Red Hat Bugzilla – Bug 1462121
[GNFS+EC] Unable to release the lock when the other client tries to acquire the lock on the same file
Last modified: 2017-07-19 13:06:26 EDT
Steps to Reproduce:
1.Create a 6 Node gluster
2.Create an EC volume 2 x (4 + 2).Enable GNFS on the volume
3.Mount the volume to 2 clients.
4.Create a file say file1 of 512 bytes from client 1
5.Now take the lock on the same file from client1
6.Try taking the lock on the same file from client2.(Lock will not be granted for client 2 because it is already held by client 1)
7.Now release the lock from client 1
[root@dhcp37-192 home]# ./a.out /mnt/disperse/file1
opened; hit Enter to lock...
locked; hit Enter to write...
locked; hit Enter to unlock...
[root@dhcp37-142 home]# ./a.out /mnt/disperse1/file1
opened; hit Enter to lock...
It unable to release the lock from file and gets hang
It should able to release the lock from client1
REVIEW: https://review.gluster.org/17556 (cluster/ec: lk shouldn't be a transaction) posted (#1) for review on release-3.11 by Pranith Kumar Karampuri (email@example.com)
COMMIT: https://review.gluster.org/17556 committed in release-3.11 by Shyamsundar Ranganathan (firstname.lastname@example.org)
Author: Pranith Kumar K <email@example.com>
Date: Tue Jun 13 23:35:40 2017 +0530
cluster/ec: lk shouldn't be a transaction
When application sends a blocking lock, the lk fop actually waits under
inodelk. This can lead to a dead-lock.
1) Let's say app-1 takes exculsive-fcntl-lock on the file
2) app-2 attempts an exclusive-fcntl-lock on the file which goes to blocking
stage note: app-2 is blocked inside transaction which holds an inode-lock
3) app-1 tries to perform write which needs inode-lock so it gets blocked on
app-2 to unlock inodelk and app-2 is blocked on app-1 to unlock fcntl-lock
Correct way to fix this issue and make fcntl locks perform well would be to
2-phase locking for fcntl lock:
1) Implement a try-lock phase where locks xlator will not merge lk call with
existing calls until a commit-lock phase.
2) If in try-lock phase we get quorum number of success without any EAGAIN
error, then send a commit-lock which will merge locks.
3) In case there are any errors, unlock should just delete the lock-object
which was tried earlier and shouldn't touch the committed locks.
Unfortunately this is a sizeable feature and need to be thought through for any
corner cases. Until then remove transaction from lk call.
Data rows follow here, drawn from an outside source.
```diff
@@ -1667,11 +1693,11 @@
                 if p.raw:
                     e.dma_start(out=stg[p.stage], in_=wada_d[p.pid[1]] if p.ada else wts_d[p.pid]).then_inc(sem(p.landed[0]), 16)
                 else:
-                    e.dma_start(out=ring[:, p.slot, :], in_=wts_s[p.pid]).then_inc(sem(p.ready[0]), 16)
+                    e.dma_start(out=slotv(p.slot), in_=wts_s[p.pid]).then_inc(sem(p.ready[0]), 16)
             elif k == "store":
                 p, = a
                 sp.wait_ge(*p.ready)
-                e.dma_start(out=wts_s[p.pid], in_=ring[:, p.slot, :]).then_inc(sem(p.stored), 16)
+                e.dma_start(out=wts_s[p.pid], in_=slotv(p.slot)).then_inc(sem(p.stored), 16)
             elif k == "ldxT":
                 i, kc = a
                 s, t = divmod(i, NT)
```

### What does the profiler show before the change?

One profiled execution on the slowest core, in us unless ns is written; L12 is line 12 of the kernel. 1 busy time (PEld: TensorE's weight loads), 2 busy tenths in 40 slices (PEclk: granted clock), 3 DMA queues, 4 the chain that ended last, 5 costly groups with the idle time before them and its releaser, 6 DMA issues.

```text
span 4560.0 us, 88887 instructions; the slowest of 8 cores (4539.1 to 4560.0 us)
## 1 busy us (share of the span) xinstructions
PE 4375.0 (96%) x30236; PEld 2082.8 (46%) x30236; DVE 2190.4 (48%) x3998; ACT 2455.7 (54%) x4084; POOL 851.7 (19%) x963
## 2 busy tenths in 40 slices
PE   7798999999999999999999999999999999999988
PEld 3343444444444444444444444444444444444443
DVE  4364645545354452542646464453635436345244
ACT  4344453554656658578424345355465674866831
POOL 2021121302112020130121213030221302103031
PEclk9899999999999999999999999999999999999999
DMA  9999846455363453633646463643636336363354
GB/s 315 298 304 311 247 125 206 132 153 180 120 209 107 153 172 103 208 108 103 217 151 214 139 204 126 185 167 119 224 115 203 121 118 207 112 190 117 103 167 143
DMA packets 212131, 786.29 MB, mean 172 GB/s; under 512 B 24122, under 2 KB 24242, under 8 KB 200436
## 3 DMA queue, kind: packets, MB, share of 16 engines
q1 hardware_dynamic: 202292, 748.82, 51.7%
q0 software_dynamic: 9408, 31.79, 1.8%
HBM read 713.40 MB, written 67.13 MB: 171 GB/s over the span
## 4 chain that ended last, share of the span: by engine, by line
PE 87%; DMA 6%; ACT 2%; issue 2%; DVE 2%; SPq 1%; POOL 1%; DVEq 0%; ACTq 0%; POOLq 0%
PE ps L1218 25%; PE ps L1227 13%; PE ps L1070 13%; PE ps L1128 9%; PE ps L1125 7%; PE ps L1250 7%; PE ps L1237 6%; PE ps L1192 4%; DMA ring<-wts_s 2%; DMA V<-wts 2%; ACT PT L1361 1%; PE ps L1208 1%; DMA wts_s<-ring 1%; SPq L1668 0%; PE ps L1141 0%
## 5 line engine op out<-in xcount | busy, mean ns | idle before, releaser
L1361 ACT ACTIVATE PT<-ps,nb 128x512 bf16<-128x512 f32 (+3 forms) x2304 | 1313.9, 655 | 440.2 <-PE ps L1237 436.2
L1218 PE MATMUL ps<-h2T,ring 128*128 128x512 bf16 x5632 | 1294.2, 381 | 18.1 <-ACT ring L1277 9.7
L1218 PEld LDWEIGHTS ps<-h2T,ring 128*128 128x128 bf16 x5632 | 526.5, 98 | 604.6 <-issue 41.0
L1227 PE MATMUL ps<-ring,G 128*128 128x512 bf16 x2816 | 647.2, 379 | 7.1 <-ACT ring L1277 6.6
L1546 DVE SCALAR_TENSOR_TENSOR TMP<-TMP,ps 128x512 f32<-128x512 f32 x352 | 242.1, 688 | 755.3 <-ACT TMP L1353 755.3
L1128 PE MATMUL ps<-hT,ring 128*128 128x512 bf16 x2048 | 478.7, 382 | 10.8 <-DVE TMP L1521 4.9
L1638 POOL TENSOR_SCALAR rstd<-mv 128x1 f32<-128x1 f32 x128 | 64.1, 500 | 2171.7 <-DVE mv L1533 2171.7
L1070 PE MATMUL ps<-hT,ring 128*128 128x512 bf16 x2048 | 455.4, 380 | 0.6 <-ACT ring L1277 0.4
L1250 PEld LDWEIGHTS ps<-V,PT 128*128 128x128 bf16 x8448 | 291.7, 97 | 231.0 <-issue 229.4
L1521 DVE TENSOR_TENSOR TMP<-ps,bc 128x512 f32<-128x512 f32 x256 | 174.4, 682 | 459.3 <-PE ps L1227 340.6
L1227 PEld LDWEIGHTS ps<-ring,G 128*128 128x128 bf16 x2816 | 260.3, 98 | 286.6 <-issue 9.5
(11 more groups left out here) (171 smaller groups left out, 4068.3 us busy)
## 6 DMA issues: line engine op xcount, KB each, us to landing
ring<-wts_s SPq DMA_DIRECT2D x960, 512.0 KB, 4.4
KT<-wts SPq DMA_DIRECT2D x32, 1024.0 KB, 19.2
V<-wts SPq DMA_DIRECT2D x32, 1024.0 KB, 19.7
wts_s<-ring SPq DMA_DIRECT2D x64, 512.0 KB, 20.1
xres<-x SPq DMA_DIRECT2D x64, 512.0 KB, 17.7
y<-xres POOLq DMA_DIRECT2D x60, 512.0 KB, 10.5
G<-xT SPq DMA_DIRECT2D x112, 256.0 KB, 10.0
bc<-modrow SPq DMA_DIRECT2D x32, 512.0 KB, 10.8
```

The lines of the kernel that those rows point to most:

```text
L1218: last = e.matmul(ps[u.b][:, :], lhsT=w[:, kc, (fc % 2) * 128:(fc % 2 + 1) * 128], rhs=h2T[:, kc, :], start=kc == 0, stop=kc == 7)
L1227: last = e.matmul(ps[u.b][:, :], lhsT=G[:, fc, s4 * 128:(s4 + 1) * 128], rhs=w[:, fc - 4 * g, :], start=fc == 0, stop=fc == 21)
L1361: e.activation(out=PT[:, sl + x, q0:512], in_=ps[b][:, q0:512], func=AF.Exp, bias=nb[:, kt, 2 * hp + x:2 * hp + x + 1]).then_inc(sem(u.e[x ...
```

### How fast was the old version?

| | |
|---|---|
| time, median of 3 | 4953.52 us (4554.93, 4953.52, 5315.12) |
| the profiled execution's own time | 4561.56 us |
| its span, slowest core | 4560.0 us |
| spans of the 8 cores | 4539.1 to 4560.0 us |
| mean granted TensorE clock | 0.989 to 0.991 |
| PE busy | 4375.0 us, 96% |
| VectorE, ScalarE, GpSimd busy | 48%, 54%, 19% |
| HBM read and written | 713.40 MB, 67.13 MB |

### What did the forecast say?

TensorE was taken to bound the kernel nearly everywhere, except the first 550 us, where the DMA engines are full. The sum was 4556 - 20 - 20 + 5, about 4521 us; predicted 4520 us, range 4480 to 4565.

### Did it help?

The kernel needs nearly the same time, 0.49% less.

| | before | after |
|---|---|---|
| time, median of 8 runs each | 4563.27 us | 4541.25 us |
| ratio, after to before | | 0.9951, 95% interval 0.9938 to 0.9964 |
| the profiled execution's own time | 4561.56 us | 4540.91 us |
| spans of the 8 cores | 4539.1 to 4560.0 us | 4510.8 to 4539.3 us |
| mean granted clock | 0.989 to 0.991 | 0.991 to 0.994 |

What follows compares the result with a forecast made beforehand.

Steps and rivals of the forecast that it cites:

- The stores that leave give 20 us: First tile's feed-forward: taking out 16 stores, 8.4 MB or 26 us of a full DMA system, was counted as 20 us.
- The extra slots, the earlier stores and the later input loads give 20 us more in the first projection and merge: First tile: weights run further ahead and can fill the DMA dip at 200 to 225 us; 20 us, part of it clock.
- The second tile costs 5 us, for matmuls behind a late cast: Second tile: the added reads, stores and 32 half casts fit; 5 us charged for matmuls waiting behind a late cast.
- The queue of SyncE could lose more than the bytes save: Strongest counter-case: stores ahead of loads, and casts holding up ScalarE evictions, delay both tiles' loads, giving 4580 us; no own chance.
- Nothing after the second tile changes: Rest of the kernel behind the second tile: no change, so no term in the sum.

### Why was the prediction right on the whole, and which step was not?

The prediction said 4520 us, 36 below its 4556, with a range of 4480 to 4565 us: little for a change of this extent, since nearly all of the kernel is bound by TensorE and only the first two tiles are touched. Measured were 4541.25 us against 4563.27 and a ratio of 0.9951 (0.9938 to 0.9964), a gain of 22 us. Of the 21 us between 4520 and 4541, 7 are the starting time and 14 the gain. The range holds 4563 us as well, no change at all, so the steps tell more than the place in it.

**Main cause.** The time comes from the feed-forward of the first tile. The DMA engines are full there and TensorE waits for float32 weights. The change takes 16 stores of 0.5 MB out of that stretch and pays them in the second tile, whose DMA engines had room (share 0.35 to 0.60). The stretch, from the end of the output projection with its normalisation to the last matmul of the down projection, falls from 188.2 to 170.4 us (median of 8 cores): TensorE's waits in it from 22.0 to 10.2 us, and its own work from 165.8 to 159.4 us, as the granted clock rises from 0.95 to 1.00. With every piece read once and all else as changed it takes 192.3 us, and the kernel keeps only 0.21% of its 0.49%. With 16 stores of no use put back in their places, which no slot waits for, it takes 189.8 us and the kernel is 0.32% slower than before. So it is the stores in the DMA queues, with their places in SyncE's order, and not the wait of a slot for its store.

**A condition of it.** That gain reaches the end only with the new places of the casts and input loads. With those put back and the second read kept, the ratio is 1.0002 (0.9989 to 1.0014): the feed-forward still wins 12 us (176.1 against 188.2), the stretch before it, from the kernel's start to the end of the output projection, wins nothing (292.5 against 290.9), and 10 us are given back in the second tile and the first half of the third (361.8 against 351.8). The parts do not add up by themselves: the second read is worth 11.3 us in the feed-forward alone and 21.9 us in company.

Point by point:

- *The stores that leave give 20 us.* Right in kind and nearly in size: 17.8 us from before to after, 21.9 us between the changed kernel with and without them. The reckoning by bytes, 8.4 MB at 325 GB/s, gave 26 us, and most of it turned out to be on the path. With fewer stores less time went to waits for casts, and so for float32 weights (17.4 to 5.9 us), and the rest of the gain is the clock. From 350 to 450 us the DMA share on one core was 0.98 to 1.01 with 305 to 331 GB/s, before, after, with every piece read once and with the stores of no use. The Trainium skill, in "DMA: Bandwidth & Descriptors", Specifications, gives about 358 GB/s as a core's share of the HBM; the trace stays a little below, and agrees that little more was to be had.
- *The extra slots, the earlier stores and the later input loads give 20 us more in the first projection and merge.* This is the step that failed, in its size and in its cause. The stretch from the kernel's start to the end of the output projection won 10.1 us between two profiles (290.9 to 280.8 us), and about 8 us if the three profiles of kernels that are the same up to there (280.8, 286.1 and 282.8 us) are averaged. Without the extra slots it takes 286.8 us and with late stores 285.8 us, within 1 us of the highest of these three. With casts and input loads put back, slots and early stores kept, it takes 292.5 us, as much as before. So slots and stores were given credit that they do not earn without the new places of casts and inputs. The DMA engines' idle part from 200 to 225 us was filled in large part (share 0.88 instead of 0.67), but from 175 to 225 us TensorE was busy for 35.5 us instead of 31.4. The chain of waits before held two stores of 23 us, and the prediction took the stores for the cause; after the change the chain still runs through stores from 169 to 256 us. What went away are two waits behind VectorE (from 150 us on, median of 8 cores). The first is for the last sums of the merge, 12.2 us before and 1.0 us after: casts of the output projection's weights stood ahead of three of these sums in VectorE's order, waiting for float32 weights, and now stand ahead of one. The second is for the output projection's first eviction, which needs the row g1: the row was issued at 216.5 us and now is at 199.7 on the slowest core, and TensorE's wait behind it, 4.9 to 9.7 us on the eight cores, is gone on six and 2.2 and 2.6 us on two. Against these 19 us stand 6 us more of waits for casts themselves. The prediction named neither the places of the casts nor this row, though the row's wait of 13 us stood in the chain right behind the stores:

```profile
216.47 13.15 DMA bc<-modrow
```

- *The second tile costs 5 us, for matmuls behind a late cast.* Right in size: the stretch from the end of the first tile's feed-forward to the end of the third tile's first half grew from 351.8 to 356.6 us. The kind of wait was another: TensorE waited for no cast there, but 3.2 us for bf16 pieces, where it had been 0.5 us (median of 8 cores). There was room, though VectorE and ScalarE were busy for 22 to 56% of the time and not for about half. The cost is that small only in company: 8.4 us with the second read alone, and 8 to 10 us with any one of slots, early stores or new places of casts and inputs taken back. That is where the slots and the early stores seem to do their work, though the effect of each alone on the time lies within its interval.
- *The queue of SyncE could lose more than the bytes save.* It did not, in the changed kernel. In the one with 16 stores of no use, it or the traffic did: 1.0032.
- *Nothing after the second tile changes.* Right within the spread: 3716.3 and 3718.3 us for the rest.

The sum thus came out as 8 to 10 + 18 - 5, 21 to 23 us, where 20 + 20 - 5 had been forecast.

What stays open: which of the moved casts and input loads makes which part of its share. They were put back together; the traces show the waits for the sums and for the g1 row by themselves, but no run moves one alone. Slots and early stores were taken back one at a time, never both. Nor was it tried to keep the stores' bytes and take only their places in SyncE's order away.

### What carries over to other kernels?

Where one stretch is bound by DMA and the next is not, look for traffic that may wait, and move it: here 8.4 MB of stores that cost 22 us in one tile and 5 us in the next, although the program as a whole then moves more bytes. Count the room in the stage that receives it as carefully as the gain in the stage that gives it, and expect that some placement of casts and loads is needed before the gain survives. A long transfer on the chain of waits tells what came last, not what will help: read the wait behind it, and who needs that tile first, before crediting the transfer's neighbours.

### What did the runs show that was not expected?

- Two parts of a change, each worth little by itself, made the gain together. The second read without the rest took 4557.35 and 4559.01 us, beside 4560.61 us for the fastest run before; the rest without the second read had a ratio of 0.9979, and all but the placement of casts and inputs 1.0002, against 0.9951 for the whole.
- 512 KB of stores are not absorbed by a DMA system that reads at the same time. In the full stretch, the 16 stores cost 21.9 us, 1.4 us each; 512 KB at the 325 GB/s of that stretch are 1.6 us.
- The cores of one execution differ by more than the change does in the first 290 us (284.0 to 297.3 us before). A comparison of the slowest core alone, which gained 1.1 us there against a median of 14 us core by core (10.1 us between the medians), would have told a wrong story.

>Signed-off-by: Pranith Kumar K <firstname.lastname@example.org>
>Smoke: Gluster Build System <email@example.com>
>NetBSD-regression: NetBSD Build System <firstname.lastname@example.org>
>CentOS-regression: Gluster Build System <email@example.com>
>Reviewed-by: Ashish Pandey <firstname.lastname@example.org>
>Reviewed-by: Xavier Hernandez <email@example.com>
Signed-off-by: Pranith Kumar K <firstname.lastname@example.org>
Smoke: Gluster Build System <email@example.com>
NetBSD-regression: NetBSD Build System <firstname.lastname@example.org>
CentOS-regression: Gluster Build System <email@example.com>
Reviewed-by: Shyamsundar Ranganathan <firstname.lastname@example.org>
This bug is getting closed because a release has been made available that should address the reported issue. In case the problem is still not fixed with glusterfs-3.11.1, please open a new bug report.
glusterfs-3.11.1 has been announced on the Gluster mailinglists , packages for several distributions should become available in the near future. Keep an eye on the Gluster Users mailinglist  and the update infrastructure for your distribution.